7,277 old buses will be replaced by new ones that meet higher environmental standards from now until 2008 in a bid to reach the goal of a "green Olympic Games", according to a news release by Bank of Beijing on Wednesday.


In a contract signed on Tuesday between Bank of Beijing and the Beijing Municipal Committee of Communications, the bank will provide a loan of 4 billion yuan (US$493 million) to the Beijing Public Transport Group to help replace buses with excessive emission levels.


Yan Bingzhu, board chairman of Bank of Beijing, said the vehicles to be eliminated will be the following: diesel engine buses of Europe I or lower emission standards, worn-out buses and those that use either petrol or liquid petroleum gas.


The Europe I standard states that for the emission of a small vehicle with less than six seats and lighter than 2.5 tons in weight, the carbon monoxide content should not exceed 3.16 gram per kilometer, the hydrocarbon content should not exceed 1.13 gram per kilometer, the particulates for diesel-engine should not exceed 0.18 gram per kilometer, and the durability of the vehicle should be at least 50,000 kilometers.


Zheng Shusen, board chairman of the Beijing Public Transport Group, said 17,507 buses are now on the road, and by the end of this year, the group will have replaced 3,858 diesel-engine buses of Europe I or lower emission standards with new buses that meet the Europe III emission standard as the first step of the project.


The whole replacement project should be completed by 2008, in time for the Olympic Games.


Zheng said the new buses are more comfortable, convenient and modern, which will contribute to Beijing's image as an international metropolis.


All the buses will be equipped with electronic screens and speakers to announce stops along their routes.
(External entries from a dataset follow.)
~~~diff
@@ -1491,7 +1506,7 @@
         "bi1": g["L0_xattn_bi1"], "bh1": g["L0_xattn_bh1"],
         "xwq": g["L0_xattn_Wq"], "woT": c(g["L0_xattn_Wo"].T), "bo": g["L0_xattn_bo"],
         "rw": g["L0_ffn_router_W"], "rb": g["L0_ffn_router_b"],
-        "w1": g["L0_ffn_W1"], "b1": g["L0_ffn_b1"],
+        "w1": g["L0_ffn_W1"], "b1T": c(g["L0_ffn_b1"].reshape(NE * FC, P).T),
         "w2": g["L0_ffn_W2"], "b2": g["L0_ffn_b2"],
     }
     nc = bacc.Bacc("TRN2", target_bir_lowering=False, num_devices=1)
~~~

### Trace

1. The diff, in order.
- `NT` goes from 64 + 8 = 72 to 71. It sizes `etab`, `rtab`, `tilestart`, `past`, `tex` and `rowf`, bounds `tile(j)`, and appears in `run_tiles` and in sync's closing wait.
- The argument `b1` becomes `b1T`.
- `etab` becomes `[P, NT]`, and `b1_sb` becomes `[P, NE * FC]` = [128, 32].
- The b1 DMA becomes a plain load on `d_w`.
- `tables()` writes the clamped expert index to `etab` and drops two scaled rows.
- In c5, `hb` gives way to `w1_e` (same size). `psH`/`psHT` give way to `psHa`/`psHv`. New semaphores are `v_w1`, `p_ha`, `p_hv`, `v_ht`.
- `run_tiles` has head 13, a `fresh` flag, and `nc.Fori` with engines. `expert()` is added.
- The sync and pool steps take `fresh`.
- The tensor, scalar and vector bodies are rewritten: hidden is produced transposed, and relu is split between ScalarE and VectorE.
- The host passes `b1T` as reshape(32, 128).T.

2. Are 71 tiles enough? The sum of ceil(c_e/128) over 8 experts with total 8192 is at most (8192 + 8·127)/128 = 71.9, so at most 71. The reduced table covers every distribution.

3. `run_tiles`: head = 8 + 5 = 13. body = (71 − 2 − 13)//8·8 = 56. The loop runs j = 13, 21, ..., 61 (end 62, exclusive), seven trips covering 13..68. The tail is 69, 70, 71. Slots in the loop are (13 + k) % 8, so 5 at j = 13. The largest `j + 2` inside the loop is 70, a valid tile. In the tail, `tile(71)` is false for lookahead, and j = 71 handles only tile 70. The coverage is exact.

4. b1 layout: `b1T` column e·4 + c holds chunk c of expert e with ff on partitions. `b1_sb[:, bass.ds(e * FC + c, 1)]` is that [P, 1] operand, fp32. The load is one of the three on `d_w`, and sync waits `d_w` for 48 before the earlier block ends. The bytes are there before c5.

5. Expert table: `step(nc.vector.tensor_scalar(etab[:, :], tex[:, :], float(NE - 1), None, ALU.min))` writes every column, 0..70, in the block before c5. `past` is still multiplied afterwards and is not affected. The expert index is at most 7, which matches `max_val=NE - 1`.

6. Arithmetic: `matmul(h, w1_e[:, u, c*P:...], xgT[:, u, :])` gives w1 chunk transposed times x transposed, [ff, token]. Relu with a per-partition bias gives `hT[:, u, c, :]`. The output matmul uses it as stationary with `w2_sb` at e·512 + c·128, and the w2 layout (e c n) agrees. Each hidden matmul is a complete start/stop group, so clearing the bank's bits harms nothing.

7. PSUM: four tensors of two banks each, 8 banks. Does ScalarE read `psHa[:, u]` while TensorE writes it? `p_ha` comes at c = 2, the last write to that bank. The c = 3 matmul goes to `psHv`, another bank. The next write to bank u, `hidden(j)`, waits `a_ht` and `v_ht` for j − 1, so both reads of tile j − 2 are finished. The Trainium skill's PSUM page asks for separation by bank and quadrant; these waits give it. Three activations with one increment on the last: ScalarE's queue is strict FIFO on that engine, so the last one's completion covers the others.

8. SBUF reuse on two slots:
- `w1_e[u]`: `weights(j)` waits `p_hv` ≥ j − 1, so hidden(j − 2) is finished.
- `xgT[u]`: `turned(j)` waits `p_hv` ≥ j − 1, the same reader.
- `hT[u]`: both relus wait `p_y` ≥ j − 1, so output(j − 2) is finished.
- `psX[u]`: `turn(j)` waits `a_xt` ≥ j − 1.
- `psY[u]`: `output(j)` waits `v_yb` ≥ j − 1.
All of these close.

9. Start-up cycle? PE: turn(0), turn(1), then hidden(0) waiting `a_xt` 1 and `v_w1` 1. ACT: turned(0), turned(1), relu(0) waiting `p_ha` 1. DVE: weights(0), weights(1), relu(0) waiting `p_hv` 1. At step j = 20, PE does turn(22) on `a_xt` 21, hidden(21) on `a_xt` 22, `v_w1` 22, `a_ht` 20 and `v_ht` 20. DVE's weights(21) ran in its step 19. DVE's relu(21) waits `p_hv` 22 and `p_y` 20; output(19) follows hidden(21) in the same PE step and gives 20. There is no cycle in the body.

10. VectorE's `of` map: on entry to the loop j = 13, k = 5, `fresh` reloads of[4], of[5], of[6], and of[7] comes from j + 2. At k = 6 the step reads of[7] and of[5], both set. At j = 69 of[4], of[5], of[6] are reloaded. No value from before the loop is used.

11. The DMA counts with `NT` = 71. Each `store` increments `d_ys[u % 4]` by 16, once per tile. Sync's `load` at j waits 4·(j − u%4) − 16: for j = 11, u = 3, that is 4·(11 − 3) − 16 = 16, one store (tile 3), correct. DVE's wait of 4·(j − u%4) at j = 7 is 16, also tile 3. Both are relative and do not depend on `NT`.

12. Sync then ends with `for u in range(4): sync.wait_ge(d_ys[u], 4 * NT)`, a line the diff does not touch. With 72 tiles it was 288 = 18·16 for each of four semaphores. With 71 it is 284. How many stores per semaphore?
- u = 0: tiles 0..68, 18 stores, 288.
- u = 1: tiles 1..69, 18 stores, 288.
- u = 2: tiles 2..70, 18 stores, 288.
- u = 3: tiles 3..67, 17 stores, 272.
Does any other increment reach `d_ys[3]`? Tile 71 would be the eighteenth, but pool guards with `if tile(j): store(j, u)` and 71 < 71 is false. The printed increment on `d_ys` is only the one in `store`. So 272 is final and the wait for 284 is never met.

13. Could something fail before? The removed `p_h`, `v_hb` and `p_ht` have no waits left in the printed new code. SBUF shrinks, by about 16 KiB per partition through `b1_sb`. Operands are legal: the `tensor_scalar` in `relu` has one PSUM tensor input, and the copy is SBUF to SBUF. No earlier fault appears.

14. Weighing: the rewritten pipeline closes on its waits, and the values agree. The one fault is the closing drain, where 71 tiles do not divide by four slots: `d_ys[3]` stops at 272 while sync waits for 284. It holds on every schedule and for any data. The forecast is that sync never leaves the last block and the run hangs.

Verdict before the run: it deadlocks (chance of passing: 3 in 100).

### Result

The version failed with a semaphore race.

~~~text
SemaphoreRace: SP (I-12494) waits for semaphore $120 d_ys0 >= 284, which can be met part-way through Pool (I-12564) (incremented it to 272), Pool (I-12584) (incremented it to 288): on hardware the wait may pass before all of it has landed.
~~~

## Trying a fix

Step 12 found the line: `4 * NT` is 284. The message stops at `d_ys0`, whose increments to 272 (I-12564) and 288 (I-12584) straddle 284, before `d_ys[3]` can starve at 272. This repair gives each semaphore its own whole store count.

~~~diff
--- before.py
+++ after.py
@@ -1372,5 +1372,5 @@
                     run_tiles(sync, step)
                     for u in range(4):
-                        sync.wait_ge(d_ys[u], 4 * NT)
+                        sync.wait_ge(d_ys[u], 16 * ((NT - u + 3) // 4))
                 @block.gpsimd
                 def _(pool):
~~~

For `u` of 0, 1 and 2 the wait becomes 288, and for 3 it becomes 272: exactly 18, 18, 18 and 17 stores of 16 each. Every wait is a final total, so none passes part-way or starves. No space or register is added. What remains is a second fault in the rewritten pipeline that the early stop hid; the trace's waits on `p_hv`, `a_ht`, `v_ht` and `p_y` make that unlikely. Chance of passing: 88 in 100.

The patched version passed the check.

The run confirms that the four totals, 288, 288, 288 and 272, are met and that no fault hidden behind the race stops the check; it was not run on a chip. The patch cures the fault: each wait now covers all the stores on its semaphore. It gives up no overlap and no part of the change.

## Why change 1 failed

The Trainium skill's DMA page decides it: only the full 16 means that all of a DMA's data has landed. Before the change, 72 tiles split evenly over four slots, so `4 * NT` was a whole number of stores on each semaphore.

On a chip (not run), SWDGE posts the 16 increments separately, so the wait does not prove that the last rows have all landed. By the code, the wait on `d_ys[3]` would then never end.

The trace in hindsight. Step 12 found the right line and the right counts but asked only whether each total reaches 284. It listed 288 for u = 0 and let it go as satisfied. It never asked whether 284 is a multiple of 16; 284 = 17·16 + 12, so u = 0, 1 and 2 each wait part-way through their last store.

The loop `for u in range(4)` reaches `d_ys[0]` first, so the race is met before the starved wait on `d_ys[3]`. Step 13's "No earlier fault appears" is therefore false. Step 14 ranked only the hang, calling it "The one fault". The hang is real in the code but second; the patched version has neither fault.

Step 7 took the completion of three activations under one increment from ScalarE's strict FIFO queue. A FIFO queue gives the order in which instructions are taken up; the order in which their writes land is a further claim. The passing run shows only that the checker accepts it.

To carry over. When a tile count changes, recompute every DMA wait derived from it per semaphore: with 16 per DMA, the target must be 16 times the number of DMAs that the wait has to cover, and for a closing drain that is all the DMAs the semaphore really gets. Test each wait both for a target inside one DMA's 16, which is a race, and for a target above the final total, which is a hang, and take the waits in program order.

They will be designed to be lower from the ground level that older buses, as an added convenience to children and the physically disabled.


Beijing Vice Mayor Ji Lin said that there will be 5,000 natural gas-powered buses running in Beijing by 2008. The cooperation among the bank, the government and the enterprises set a good example for the infrastructure construction of the capital.


Ji said the government would continue to encourage the development of public transport and make it a priority in solving the city's traffic problems.


Despite the rapid growth of mass transit transport and private cars, buses are still the most popular mode of transport for Beijing residents. In 2004, it was estimated that Beijingers managed 4.36 billion person-rides.